Eliem drops depression drug, ending pursuit of Biogen-Sage and laying off 55% of team

Eliem drops depression drug, ending pursuit of Biogen-Sage and laying off 55% of team

How many years of cash runway do biotechs need to feel comfortable? Two? Three? Eliem Therapeutics has decided its two years of cash looks dicey in the current capital environment—and has responded by shelving a phase 2-ready depression drug candidate and laying off 55% of staff in a pivot to preclinical.

Eliem put itself on the map in 2021 when it exited stealth with $80 million, RA Capital management in its corner and clinical-phase pain and depression prospects in its pipeline. Less than two months later, Eliem added a further $60 million to its coffers and, before the year was out, had raised another $92 million in an IPO.

The biotech’s whirlwind rise has given way to a sustained slump. Eliem dropped its lead pain program in August after failing a phase 2a clinical trial. With its stock down 65% over the past year, it has now decided to stop work on its next most advanced candidate, ETX-155.

In October, Eliem talked up the prospects of the GABAA receptor positive allosteric modulator in the treatment of major depressive disorder (MDD). The candidate is well behind a rival therapy, zuranolone, which is in development at Biogen and Sage Therapeutics and now has an FDA decision date set for August, but Eliem had best-in-class aspirations based on the lack of a clinically meaningful food effect and longer half-life.

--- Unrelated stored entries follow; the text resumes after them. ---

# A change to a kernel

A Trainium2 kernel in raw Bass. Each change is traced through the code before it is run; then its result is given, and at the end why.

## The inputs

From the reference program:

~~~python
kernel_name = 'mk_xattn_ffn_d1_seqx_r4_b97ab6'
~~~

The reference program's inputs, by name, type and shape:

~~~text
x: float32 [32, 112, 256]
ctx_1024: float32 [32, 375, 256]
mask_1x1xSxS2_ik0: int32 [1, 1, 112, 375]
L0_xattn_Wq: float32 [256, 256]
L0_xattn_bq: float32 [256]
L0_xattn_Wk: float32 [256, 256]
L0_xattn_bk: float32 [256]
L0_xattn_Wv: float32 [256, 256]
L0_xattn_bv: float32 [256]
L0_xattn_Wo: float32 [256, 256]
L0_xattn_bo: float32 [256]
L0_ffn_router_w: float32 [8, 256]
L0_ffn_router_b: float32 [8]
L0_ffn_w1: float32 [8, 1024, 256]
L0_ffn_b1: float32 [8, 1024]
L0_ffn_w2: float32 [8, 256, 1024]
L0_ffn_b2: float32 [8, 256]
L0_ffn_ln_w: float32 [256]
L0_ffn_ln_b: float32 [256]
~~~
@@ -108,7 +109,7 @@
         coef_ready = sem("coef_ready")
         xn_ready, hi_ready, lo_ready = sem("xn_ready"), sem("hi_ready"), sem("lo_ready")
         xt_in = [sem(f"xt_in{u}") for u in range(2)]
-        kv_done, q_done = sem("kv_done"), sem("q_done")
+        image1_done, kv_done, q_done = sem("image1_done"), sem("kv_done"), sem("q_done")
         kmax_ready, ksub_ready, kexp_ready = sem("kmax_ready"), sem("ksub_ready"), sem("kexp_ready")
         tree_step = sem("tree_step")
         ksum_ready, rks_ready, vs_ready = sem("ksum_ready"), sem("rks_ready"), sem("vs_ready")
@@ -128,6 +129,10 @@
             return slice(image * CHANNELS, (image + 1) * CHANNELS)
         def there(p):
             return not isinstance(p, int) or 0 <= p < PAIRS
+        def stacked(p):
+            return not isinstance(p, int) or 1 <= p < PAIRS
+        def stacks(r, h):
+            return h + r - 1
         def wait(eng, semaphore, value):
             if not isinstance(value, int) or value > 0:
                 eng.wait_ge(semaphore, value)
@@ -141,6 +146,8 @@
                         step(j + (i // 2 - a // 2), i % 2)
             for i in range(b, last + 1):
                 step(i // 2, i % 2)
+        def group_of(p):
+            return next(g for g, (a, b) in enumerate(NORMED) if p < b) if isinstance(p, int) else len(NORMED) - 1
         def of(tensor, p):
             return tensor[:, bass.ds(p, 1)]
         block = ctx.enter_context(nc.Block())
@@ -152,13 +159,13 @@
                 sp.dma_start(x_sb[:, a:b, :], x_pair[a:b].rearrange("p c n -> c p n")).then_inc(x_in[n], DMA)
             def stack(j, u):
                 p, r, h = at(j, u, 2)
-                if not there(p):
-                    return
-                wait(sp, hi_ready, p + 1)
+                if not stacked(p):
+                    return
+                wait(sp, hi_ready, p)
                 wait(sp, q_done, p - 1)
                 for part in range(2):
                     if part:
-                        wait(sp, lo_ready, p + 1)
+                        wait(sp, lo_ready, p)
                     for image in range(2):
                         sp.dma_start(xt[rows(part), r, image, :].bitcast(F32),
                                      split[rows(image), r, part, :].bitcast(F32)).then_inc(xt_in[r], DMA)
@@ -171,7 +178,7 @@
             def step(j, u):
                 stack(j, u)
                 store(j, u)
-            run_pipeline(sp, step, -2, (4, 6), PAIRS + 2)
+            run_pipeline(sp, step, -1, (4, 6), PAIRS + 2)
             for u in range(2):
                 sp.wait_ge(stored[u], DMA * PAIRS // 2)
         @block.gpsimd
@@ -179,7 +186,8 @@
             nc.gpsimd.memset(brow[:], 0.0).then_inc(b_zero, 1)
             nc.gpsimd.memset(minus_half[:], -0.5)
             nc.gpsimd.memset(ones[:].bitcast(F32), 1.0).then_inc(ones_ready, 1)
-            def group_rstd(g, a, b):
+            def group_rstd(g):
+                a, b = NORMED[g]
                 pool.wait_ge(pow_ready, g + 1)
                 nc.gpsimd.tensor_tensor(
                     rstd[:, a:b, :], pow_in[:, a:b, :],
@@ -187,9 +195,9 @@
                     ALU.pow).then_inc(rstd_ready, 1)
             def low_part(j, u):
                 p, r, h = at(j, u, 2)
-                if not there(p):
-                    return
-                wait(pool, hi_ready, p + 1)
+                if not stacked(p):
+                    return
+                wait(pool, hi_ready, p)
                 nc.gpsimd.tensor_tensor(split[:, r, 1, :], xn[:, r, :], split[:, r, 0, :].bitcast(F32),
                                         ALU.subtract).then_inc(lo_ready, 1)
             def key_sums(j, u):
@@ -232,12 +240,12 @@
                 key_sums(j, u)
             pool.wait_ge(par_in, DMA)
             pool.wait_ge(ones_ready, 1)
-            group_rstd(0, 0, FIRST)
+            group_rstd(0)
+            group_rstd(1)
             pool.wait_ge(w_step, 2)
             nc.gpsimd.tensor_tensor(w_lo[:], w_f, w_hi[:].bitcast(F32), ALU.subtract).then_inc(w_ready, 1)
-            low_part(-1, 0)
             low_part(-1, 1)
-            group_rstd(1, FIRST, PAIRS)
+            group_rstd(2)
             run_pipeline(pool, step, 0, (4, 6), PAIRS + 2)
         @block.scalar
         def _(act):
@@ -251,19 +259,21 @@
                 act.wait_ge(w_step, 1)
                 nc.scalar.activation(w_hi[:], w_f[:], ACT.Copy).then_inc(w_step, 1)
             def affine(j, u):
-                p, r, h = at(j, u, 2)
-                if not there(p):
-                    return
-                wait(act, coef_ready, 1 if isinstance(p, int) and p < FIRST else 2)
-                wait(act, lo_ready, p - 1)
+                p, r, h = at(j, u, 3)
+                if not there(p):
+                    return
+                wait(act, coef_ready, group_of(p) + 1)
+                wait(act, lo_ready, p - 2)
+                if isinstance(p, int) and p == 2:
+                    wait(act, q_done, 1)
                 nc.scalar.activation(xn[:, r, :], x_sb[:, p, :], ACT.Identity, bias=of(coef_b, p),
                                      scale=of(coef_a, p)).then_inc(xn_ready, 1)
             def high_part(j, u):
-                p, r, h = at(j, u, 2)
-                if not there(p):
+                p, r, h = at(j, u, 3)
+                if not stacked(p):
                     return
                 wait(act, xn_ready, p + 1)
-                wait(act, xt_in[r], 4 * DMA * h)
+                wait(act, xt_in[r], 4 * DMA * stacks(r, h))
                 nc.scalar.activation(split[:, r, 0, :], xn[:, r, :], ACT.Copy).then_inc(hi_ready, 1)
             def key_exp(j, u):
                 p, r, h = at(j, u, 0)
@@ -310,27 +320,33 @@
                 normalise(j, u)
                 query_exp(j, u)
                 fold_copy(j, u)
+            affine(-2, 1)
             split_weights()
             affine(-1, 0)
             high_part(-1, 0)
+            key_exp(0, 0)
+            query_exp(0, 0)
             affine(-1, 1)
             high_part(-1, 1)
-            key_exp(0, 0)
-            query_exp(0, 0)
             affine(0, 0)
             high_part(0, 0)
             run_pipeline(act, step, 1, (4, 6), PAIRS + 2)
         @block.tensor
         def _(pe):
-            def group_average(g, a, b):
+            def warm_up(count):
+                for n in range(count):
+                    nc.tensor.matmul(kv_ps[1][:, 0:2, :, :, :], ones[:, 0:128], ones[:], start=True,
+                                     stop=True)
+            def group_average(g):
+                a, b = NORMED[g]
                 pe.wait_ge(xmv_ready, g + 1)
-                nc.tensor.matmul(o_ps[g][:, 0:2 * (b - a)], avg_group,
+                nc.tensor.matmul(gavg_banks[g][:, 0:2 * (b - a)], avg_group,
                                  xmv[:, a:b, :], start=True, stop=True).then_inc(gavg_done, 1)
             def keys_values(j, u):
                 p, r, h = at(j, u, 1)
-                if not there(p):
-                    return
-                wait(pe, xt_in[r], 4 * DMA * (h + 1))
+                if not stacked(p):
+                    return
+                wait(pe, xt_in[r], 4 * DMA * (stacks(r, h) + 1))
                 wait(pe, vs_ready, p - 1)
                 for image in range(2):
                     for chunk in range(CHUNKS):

Explaining its decision to drop ETX-155, Eliem blamed the “current capital market conditions and investor sentiment around the GABAA PAM opportunity in MDD.” Those factors led Eliem’s board to conclude its dollars are best spent on other programs. Eliem will stop preparations for a phase 2a trial of ETX-155.

The retreat from ETX-155 leaves Eliem focused on a preclinical Kv7.2/3 program. GSK and Valeant won approval for a Kv7.2/3 opener, branded Potiga, as an adjunctive treatment of partial-onset seizures in 2011 but pulled it from the market six years later after side effects stymied sales. Eliem thinks its understanding of the biology and selectivity can yield drugs with favorable safety and efficacy profiles.

A phase 1 clinical trial of Eliem’s lead Kv7.2/3 candidate, ETX-123, is scheduled to start in the first half of next year. The biotech sees applications in epilepsy and pain, indications in which the mechanism was clinically validated by earlier drugs including Potiga, and potentially in depression.

With the start of clinical development of ETX-123 still around one year away, Eliem no longer needs all of the employees it brought on board in anticipation of its phase 2a trial in MDD. The biotech grew its head count from 31 to 43 over the first nine months of last year. Now, 55% of employees are set to lose their jobs. By pivoting to ETX-123 and laying off staff, Eliem expects to extend the end of its cash runway from 2025 to 2027.

It wasn’t enough to soothe investors, however, who drove the biotech’s stock down 10% to around $3 in premarket trading.